* _GOAL OF THE EXERCISE_
Tally every line below where "slot" appears, then report the total alone.

* _MATERIALS PROVIDED_
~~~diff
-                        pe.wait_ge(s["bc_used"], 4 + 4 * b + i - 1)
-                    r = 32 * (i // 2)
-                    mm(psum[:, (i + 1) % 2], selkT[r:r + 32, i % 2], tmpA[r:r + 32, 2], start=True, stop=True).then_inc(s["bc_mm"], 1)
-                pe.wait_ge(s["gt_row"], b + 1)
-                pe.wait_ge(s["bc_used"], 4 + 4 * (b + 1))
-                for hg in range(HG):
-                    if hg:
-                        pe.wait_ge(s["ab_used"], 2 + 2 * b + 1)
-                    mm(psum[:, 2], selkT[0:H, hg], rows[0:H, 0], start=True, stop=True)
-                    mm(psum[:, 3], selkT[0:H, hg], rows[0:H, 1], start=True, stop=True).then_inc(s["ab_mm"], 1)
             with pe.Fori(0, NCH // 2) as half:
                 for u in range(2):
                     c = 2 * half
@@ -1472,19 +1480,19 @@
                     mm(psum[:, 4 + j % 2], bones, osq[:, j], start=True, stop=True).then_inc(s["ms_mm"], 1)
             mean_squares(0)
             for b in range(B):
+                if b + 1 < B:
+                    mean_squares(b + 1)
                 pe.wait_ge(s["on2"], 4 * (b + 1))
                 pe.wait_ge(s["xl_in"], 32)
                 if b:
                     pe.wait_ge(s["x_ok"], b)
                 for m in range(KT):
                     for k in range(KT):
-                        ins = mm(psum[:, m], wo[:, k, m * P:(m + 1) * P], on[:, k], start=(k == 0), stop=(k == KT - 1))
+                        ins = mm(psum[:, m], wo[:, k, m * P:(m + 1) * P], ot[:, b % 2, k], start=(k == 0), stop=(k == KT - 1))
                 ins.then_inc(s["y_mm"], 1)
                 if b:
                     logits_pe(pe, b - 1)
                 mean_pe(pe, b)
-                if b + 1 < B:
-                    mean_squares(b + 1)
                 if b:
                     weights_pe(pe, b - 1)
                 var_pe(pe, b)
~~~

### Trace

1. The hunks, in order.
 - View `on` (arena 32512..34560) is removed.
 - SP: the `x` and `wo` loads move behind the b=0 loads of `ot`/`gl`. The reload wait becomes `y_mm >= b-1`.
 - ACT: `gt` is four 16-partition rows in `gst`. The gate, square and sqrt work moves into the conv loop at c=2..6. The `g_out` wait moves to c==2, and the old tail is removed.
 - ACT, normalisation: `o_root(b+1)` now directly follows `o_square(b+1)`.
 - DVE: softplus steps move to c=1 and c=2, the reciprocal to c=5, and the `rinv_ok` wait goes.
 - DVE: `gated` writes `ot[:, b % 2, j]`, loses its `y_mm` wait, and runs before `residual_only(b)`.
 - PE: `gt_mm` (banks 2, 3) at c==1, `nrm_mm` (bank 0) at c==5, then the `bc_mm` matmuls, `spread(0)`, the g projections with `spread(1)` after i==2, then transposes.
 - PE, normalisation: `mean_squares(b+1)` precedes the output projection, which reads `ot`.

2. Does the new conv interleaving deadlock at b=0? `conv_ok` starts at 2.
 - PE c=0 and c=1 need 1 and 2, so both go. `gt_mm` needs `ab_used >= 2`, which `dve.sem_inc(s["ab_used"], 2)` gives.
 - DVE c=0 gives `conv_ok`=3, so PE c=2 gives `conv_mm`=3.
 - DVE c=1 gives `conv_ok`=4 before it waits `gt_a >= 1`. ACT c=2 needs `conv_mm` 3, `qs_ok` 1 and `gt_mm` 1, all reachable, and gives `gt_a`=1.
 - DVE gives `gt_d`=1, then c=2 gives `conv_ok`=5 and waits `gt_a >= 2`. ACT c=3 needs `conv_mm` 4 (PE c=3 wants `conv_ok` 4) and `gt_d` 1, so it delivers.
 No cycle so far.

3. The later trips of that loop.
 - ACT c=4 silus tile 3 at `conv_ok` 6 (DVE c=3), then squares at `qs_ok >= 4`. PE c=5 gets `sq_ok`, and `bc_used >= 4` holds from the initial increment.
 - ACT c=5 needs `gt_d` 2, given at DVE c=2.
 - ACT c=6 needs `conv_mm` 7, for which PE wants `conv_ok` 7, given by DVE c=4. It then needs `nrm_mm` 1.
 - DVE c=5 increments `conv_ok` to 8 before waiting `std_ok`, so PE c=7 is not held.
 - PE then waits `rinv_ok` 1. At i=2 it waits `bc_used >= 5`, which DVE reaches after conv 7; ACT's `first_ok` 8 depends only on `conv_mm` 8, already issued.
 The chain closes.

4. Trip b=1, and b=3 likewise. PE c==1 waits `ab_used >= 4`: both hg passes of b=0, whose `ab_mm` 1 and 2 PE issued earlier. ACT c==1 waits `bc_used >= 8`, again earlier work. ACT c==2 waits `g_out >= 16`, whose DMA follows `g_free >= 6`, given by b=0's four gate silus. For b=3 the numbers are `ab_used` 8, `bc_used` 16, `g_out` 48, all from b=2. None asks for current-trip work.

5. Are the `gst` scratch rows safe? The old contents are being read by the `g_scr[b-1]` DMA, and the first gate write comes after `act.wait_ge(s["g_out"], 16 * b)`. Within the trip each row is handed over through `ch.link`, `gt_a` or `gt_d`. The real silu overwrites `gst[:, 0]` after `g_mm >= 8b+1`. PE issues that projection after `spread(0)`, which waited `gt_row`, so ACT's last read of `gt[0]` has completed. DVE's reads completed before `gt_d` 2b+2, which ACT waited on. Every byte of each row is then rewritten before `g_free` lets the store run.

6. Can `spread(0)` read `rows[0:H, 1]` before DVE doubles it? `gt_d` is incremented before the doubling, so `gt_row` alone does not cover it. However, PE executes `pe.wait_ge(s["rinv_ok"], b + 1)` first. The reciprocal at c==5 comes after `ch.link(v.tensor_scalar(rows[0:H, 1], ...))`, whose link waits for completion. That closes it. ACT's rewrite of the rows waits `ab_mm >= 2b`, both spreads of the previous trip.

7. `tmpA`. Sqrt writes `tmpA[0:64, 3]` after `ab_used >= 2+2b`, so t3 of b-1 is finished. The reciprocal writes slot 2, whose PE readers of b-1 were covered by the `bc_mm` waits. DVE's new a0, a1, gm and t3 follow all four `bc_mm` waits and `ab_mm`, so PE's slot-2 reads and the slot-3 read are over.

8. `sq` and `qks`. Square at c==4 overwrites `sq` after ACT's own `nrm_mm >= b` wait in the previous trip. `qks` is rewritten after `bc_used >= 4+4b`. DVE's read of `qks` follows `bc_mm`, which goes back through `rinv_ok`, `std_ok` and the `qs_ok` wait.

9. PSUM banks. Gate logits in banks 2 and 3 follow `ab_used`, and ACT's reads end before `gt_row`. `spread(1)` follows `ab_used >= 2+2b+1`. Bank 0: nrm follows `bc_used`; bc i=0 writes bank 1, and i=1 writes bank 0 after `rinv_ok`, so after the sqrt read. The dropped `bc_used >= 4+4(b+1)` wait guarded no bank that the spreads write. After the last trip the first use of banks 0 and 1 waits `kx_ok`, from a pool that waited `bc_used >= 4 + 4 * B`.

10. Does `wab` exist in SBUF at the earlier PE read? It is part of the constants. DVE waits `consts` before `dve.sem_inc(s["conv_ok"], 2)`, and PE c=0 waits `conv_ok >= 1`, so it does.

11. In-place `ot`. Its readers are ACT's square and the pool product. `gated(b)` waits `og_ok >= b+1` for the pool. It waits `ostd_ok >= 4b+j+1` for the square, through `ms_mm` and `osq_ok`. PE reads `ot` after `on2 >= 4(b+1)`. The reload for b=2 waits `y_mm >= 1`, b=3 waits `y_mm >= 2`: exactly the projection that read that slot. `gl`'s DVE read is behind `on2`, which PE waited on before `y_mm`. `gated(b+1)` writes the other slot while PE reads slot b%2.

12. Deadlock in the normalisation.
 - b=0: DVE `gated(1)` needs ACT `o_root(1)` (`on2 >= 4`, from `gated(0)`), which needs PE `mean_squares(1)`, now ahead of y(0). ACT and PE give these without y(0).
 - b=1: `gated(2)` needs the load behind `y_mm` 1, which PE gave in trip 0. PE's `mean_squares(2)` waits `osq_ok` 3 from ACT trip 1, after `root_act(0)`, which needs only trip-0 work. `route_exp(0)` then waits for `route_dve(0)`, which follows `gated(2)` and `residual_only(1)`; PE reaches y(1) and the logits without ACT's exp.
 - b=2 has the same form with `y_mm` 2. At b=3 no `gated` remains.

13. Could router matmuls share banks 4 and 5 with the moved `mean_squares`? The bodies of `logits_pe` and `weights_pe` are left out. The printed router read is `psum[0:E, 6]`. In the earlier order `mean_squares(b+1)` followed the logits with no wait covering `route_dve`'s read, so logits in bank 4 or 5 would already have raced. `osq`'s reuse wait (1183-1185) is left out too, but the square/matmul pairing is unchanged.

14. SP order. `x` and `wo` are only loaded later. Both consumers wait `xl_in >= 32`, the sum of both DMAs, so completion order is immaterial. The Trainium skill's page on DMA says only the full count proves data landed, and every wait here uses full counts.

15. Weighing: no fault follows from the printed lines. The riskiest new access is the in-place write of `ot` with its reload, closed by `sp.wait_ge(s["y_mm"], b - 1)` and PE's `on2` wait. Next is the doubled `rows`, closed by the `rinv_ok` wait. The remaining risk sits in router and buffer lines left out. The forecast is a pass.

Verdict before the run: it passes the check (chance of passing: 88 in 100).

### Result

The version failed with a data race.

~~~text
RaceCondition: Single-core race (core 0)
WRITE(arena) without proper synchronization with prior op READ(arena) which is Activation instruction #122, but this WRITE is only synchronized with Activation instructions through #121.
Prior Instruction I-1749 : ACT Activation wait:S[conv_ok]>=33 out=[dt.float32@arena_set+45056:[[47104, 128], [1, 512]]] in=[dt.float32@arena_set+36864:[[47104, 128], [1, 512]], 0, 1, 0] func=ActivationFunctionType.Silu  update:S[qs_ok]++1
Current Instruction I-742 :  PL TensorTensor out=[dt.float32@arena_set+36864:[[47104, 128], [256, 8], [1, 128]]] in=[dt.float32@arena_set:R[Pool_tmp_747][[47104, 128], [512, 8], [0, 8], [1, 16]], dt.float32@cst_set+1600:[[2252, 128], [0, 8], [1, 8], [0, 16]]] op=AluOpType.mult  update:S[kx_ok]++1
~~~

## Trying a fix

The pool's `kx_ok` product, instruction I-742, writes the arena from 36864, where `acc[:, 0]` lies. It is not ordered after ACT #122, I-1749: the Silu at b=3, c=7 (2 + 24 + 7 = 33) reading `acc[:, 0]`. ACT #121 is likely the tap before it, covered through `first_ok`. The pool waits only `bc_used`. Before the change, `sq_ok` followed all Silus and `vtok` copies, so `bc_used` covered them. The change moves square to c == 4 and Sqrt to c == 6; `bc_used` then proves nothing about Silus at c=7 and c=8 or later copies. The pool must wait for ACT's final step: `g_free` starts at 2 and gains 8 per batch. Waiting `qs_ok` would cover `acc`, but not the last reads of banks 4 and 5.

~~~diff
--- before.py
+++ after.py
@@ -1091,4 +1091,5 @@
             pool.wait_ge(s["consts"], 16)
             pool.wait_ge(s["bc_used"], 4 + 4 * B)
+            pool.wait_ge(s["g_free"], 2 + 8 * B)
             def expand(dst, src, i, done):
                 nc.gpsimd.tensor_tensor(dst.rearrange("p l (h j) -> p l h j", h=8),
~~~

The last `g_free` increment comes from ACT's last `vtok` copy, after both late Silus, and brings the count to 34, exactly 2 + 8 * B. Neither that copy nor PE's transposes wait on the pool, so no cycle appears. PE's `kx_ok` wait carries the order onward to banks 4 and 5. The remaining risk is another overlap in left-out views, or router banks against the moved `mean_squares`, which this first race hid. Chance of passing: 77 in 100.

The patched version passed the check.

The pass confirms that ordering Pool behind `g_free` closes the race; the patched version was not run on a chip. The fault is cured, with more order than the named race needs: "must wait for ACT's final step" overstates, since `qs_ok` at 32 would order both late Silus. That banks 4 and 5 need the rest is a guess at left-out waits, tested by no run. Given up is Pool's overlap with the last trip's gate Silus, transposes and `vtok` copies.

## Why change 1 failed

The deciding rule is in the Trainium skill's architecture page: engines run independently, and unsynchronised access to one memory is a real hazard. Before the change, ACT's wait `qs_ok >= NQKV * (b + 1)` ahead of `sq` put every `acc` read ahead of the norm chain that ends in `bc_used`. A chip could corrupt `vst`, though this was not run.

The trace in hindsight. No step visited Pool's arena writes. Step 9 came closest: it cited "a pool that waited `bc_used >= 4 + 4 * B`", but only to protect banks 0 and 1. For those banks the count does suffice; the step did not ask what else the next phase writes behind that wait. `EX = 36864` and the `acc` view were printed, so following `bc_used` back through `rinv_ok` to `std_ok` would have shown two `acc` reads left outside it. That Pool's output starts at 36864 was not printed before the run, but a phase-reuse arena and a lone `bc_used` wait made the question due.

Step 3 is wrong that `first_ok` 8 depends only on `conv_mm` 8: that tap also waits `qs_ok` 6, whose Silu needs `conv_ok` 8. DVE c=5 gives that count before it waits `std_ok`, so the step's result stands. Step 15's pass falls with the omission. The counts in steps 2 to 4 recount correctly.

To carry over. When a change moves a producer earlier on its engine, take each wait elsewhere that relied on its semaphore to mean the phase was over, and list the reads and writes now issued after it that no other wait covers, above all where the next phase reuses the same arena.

* _EXERCISE RESULT_
2